「暗い場所を選ぶ」という変化
2026年07月15日 13:03
🌻いつからか生まれた小さな変化
ある保護者の方から、こんなお話を伺いました。
うちの子最近、電気(照明)を消すことを覚えて、施設でも家でも電気の消えた暗い部屋で過ごすようになったんです。自分の部屋以外でも、廊下の隅とか、家の中の暗い場所で過ごすことが増えてきて。いつからこんなふうになったのか考えてたんですけど、かんかくもーるに通い始めた頃からかなって思ってるんです。
このお話をお聞きして、大西は胸がぐっと熱くなりました。
🌻心地よい環境を選ぶ
言葉を使ったコミュニケーションが難しいため、このお子さんが、「暗いところが好き」なのか、「明るいところが嫌い」なのかは分かりません。「スヌーズレン」を気に入ってくれたのか、スヌーズレンで体験した「暗い部屋」を気に入ったのかも分かりません。
ですが、このお子さんにとってはきっと、明るいところよりも、暗いところの方が過ごしやすかったのだと思います。

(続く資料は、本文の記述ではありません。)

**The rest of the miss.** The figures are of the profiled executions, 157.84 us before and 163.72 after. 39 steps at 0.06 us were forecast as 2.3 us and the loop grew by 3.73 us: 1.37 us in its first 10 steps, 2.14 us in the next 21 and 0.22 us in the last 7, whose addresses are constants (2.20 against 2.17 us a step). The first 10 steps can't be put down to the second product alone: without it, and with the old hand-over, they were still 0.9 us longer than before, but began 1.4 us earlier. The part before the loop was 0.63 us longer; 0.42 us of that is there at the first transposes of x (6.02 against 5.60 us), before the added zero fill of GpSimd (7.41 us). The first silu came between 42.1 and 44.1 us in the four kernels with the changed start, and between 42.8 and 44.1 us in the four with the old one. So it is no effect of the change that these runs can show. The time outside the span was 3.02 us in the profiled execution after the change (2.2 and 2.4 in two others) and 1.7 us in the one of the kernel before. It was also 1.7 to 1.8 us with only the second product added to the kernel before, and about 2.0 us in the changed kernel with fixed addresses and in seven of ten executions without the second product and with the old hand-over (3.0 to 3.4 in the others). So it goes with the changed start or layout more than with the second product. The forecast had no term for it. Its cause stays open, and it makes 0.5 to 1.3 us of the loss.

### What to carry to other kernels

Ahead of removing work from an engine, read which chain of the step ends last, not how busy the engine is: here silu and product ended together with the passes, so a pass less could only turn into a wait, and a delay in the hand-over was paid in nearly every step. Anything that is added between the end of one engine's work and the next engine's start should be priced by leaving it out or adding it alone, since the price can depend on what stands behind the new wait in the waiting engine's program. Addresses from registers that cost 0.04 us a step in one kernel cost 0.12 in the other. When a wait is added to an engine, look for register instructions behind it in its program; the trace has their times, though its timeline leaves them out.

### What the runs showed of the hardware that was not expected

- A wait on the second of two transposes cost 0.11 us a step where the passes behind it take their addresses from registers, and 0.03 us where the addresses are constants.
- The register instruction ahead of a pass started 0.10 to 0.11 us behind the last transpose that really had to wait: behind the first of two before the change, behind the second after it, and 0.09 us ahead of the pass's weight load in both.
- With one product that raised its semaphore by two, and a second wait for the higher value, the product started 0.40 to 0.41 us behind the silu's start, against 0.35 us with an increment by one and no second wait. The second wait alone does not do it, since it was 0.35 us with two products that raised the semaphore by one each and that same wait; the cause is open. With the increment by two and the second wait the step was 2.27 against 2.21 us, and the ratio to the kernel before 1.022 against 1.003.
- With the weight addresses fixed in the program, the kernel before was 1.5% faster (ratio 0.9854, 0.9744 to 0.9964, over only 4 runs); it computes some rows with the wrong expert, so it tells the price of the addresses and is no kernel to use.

― 心地よい環境を自分で選んで過ごせるようになった ― 小さな行動の変化に見えますが、ご本人にとっては、とても大きな意味を持つ変化のように感じています。
🌻分かりやすい変化ばかりじゃない
スヌーズレン体験を通じて起こる変化は、「笑顔が見られた」「苦手なことができるようになった」といった、目に見えて分かりやすいものばかりではありません。まわりが注意していないと見落としてしまいそうな、小さな変化の中にこそ、「人生の豊かさにつながるヒント」が隠れていることも少なくありません。
ご家族の皆さんや、支援者の皆さんには、多感覚環境(スヌーズレン)体験の当日はもちろん、その後の変化にも丁寧に目を向けていただけたらと思います。そして、生まれた変化から、その方にとっての過ごしやすい環境を考えていただけるとうれしいです。